The long-term objective of these studies is to elucidate the mechanisms by which exocyst recruitment and assembly are involved in vesicle tethering, docking and fusion. The exocyst is an octomeric protein complex (Sec3/5/6/8/10/15/Exo70/84) that spatially targets vesicles to specific sites on the plasma membrane, such as the bud tip in yeast, where it was identified in a series of seminal studies. In mammalian cells it is responsible for a range of polarized cellular processes such as cell division, migration, stabilization of junctions and formation of a primary cilium. Despite the ubiquitous and essential role of the exocyst, there are critical gaps in understanding how the exocyst 'tethering'complex and other putative tethers function to anchor vesicles and coordinate with downstream SNARE-mediated fusion machinery. While tethers are believed to involve long-range interactions, be reversible and regulate the fidelity of vesicle fusion, these concepts are generally untested and there are few assays to monitor the dynamic changes in discrete biophysical and molecular states of the exocyst. Resolving these topics will include addressing the stoichiometry of the mammalian complex, assembly and disassembly of the exocyst holocomplex, and its coordination with the fusion machinery, all of which are key goals in the proposed studies.

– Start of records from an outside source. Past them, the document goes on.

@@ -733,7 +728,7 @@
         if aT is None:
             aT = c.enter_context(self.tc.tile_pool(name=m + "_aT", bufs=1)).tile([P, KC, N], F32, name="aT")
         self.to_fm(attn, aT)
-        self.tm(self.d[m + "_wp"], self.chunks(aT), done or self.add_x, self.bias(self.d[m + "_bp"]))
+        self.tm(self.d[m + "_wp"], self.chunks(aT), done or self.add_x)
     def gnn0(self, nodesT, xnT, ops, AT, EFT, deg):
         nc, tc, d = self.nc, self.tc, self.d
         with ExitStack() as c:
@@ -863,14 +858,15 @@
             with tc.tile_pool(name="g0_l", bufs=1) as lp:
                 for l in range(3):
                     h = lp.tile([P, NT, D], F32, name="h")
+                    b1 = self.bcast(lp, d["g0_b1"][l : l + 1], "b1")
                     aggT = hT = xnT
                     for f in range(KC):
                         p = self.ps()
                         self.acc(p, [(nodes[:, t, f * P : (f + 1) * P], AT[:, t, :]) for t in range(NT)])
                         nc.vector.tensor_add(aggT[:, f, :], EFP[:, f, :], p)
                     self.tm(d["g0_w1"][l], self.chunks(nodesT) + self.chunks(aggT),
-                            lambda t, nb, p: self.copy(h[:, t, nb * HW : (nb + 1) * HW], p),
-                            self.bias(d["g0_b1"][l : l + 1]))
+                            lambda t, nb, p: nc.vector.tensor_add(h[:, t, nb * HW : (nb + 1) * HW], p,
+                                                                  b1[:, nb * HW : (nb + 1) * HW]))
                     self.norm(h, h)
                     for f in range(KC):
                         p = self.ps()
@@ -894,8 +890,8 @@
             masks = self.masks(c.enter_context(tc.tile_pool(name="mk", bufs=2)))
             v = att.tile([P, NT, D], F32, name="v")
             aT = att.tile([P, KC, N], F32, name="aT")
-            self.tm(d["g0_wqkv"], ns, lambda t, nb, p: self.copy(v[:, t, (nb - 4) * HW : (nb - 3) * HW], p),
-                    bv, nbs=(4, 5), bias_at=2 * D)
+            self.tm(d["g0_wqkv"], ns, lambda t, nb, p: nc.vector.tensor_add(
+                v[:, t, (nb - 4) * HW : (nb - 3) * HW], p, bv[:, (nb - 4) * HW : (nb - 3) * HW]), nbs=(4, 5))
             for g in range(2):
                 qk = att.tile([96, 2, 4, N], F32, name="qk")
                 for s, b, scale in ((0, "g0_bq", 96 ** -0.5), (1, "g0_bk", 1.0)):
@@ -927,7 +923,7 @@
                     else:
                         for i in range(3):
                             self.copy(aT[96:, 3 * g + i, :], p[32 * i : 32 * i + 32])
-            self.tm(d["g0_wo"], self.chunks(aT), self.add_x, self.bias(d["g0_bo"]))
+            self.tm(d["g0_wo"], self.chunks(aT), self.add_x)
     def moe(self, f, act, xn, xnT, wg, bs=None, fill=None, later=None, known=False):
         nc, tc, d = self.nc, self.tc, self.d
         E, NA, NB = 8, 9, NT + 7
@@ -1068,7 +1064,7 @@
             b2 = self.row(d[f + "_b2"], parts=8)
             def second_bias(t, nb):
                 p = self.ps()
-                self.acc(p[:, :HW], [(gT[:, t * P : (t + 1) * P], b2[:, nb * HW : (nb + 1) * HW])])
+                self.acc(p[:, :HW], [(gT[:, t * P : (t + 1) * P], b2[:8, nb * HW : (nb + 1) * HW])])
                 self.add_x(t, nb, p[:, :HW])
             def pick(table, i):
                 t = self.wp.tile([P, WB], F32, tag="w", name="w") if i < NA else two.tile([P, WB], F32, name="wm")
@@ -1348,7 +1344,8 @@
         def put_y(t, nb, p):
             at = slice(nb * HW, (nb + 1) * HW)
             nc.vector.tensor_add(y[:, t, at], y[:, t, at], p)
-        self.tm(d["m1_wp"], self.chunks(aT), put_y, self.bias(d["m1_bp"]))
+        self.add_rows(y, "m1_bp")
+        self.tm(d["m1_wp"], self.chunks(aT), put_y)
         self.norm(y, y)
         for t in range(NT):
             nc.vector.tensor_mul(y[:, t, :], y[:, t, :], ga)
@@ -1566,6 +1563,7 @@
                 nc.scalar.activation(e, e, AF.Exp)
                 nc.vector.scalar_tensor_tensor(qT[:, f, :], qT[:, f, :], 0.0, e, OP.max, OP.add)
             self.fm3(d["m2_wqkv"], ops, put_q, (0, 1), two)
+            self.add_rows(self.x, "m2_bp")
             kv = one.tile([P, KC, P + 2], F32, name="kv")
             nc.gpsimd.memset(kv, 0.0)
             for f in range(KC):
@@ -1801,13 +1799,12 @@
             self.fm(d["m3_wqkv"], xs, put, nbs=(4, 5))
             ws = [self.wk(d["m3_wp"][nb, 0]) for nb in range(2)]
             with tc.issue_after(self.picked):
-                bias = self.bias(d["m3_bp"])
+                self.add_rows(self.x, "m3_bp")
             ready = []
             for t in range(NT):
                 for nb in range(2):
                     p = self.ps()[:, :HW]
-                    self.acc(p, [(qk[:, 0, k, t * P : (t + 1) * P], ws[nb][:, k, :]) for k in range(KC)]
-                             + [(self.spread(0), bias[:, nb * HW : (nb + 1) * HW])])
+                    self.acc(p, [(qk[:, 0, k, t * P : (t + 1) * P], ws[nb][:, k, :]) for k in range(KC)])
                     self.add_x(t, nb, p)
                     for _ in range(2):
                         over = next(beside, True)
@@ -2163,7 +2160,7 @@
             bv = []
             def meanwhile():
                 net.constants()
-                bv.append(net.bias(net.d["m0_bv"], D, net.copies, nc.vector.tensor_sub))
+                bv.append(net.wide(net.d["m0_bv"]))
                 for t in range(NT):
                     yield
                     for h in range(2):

The specific aims of this study are: 1) to critically test the longstanding "exocyst as a tether" hypothesis and to study the dynamics of its recruitment to vesicles;2) to address how the exocyst is able to biophysically promote docking and fusion;3) to address how post-translational modifications of the exocyst affects its stability and regulates its function. These studies will provide new knowledge of how tethers function and establish a new platform to monitor their discrete states. Understanding the basic mechanisms of how the exocyst functions is highly relevant to human diseases, since its dysfunction is associated with metastasis of cancer cells, diabetes, and ciliopathies, and it is pathologically targeted by anthra toxin. A deeper understanding of how the exocyst functions as a tether and how it is regulated may help identify new molecular targets of intervention.
The exocyst is a protein complex that targets vesicles to the cell surface and plays an essential role in cell migration, release of hormones, and cell division. As such, its dysfunction contributes to diseases including polycystic kidney disease, diabetes and cancer. Our studies will address key mechanisms of how the exocyst works and is regulated, which may ultimately lead to new therapeutic strategies for treatment of these diseases.